In this architecture, routing is algorithmic and static — it is computed during the C++ preprocessing phase rather than by a trainable gating network. This guarantees stable, predictable routing and eliminates the need for load-balancing losses during training.

To build a strong shared representation while allowing experts to specialise, training is split into three phases.

Phase 1 — Backbone Pre-Training

Goal: Build a strong shared representation before specialisation.

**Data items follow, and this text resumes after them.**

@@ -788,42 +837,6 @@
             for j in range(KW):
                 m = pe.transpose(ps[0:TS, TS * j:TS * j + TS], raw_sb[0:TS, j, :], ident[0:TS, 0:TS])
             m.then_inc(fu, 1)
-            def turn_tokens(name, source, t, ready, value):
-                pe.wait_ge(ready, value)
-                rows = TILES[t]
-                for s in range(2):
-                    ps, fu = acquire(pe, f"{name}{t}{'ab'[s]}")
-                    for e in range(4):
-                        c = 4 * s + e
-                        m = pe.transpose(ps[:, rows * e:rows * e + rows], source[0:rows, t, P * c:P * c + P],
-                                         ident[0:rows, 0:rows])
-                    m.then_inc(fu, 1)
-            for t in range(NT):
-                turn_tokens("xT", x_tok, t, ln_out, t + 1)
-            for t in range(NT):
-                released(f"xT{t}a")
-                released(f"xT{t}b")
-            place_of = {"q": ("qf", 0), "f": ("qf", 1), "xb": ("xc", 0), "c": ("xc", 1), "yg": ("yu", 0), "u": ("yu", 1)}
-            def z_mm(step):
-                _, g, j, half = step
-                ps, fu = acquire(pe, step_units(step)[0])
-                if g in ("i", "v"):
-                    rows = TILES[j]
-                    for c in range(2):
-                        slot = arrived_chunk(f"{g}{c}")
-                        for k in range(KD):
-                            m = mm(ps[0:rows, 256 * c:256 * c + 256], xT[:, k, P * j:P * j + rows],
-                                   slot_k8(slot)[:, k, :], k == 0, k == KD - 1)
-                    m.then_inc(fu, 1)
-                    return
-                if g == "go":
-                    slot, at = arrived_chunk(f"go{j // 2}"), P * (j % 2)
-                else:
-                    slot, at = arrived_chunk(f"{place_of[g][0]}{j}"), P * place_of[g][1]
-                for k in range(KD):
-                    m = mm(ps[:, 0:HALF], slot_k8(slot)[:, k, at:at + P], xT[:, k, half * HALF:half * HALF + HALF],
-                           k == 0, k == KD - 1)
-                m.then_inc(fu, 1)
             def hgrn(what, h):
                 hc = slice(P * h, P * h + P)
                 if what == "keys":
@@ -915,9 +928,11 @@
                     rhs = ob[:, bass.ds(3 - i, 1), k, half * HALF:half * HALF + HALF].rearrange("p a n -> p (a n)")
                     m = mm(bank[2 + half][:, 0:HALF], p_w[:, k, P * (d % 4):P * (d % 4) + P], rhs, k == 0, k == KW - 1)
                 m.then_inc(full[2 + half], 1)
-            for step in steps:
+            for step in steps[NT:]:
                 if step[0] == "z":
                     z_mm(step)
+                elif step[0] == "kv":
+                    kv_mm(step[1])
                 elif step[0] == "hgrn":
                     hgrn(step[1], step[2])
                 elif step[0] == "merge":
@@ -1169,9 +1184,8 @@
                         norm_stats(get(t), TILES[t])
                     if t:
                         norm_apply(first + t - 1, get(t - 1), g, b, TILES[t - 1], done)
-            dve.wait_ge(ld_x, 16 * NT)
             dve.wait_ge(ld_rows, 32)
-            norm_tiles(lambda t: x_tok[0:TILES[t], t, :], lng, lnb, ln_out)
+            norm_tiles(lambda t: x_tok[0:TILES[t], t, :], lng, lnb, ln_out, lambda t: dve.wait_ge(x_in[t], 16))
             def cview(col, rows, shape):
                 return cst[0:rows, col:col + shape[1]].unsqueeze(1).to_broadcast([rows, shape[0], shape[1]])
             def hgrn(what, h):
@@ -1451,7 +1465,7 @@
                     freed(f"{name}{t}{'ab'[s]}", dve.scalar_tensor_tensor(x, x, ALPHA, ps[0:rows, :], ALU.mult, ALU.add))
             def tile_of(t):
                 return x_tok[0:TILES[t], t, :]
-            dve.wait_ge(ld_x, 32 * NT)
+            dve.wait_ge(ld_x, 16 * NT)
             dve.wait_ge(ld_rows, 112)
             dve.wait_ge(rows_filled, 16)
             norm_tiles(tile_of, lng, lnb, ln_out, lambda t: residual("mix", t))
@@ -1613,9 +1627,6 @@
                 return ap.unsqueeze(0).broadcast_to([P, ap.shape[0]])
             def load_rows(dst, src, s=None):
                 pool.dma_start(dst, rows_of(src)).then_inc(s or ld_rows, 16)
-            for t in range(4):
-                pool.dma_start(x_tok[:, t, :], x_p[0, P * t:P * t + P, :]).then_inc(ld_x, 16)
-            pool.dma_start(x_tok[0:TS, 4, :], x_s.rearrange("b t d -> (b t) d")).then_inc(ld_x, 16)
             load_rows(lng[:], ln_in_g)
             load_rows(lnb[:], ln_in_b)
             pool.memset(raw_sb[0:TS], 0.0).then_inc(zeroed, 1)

In this phase, only the 1×1 mixer, the global feature head, and a single shared expert body are trained. All positions in the dataset contribute equally, and the algorithmic routing labels are ignored.

This ensures that the shared layers learn a universal representation of chess positions. At the end of this phase, the weights of the single trained expert are copied to initialise all the individual experts for Phase 2.

Parameter Typical value
Epochs 8-12
Learning rate 1e-3 (cosine decay)
Batch size 4096
Loss WDL cross-entropy + eval MSE

Phase 2 — Expert Specialisation

Goal: Fine-tune each expert body independently on its assigned subset of positions.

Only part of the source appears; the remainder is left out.